The trade-offs are real and run both ways: claude -p was about twice as fast in wall-clock time (Kimi reasons more visibly before answering). But on cost the gap is structural, not incremental — which is the whole point.
The cost basis is the real story
In that duel, claude -p cost $0.087–$0.152 per task, metered, billed per token. The Kimi Code CLI ran on a flat-rate plan — its marginal cost per task is effectively zero, because the plan is quota-windowed, not per-token. Over volume, that is the token tax in one table.
We don't print a fake metered-equivalent for the flat-rate side, because there isn't an honest one to print — a flat plan has a fixed monthly price and a usage window, and break-even depends entirely on your volume. The honest framing is a trade, not a winner: speed and a familiar API on one side, reliability on the reasoning trap and a flat bill on the other. This is exactly the kind of trade our review console now measures directly — Kimi's harness is a selectable candidate alongside claude -p in the same graded run.
Bottom line — after three runs
- Kimi K2.7-Code is frontier-competitive and fast. 21/21 ties GPT-5, at the lowest latency in the field. The strongest measured version of “Kimi is advancing.”
- Serving layer beats source. The same model ranged from 21/21 to 7/21 depending only on who served it. Going direct bought no inference advantage — pick the provider, not the logo.
- At the agent layer it was the trade we expected. Kimi held up better on the reasoning trap (9/9 vs 7/9);
claude -pwas faster but metered. Speed vs. billing-model and reliability is the real decision.
The honesty bar (caveats)
- Three runs per cell smooths most wobble but isn't infinite; a 1/3 or 2/3 result is suggestive, not the last word.

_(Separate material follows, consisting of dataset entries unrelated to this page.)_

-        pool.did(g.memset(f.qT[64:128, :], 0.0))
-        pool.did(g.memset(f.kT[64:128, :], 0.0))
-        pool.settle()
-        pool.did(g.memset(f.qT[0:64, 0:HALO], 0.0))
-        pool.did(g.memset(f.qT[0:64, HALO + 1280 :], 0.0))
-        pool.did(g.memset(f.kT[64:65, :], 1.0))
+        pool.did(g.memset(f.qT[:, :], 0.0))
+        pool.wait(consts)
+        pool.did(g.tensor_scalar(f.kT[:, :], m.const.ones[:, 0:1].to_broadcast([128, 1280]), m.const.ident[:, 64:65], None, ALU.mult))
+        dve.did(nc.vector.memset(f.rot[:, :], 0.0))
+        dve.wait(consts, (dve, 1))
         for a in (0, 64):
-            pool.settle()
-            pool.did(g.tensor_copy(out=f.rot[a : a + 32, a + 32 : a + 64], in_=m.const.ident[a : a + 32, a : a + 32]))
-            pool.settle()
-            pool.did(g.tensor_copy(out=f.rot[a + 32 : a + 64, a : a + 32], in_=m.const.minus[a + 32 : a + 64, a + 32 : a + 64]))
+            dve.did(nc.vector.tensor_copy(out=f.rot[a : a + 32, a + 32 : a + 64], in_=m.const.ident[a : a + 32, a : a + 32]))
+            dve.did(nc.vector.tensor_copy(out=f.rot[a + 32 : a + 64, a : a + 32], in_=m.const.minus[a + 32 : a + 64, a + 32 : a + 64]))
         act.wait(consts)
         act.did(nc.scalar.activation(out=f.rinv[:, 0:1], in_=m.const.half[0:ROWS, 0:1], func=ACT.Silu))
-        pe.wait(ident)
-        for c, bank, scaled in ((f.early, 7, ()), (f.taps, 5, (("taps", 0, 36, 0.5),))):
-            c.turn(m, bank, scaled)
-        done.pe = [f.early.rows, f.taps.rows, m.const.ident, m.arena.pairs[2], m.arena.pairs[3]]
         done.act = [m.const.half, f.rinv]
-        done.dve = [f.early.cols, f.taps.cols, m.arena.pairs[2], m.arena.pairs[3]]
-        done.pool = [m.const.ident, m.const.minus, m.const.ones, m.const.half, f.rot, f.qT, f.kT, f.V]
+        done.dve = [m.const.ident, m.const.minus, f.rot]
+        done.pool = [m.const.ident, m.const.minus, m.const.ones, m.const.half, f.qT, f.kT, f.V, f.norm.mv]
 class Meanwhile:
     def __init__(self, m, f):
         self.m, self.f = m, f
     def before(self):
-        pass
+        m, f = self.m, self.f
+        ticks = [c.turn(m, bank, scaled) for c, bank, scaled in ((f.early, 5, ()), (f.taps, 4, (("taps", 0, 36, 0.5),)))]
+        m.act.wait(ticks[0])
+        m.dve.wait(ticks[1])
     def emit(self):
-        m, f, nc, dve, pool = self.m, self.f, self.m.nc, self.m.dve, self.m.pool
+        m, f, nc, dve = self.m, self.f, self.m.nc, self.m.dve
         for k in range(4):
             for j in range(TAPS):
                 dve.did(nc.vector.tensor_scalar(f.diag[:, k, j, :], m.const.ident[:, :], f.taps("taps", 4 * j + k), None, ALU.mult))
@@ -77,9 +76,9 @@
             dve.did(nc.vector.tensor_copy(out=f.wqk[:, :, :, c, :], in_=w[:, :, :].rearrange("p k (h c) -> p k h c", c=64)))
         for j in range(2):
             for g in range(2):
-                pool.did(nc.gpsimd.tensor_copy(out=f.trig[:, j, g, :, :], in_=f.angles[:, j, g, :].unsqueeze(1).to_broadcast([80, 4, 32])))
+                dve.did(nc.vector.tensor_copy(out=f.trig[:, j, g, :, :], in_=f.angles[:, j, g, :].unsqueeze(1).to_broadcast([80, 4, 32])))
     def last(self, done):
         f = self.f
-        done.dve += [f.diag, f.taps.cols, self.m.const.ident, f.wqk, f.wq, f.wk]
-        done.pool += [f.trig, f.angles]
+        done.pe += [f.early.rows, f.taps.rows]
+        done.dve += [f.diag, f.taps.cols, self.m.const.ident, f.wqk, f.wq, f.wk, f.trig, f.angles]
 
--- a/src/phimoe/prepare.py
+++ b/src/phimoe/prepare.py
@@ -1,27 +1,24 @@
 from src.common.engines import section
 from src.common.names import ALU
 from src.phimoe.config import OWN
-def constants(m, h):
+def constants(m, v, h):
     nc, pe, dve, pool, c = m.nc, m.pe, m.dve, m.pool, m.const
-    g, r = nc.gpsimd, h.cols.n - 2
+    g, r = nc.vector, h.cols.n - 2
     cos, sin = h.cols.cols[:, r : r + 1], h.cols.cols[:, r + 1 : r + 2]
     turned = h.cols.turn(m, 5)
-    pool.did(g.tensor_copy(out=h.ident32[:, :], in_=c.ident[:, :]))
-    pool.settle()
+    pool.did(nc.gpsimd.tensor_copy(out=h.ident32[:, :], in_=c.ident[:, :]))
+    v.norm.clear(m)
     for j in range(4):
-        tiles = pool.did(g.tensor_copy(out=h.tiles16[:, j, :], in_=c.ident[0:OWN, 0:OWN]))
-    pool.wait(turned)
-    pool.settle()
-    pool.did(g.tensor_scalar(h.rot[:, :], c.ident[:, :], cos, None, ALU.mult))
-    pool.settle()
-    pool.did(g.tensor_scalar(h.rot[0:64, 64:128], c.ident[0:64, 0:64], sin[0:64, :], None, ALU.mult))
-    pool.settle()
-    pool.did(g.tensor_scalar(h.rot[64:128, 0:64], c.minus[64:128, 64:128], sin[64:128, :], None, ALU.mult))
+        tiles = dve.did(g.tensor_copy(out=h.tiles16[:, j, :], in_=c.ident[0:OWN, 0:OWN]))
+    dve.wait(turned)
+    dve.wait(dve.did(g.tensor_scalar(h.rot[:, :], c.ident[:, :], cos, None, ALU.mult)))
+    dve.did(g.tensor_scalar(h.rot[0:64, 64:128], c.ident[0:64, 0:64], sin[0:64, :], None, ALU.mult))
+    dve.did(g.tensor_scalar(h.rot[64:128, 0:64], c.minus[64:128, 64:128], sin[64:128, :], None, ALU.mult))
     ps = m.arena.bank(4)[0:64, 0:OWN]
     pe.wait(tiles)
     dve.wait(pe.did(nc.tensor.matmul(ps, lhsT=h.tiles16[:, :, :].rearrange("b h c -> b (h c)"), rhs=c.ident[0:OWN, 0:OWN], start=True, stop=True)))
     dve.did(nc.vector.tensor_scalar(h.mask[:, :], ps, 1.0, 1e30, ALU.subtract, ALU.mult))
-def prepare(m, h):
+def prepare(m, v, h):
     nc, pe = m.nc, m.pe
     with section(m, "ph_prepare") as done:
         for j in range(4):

- Latency is wall-clock including provider queueing, not pure model speed — the 42s figure is inflated by long reasoning streams and timeouts on a failing endpoint.
- The flat-rate side's marginal cost is ~$0, but the plan is a fixed monthly fee — break-even is volume-dependent, so “cheaper” is a function of how much you run.
- The provider failure is a serving issue to re-test next snapshot, not a Kimi quality signal — and we'll mark the failing endpoint down if it persists.
The method is the product. We publish what the benchmark actually returned — including the parts that complicate a clean headline — because a comparison you can't poke holes in is the only kind worth running.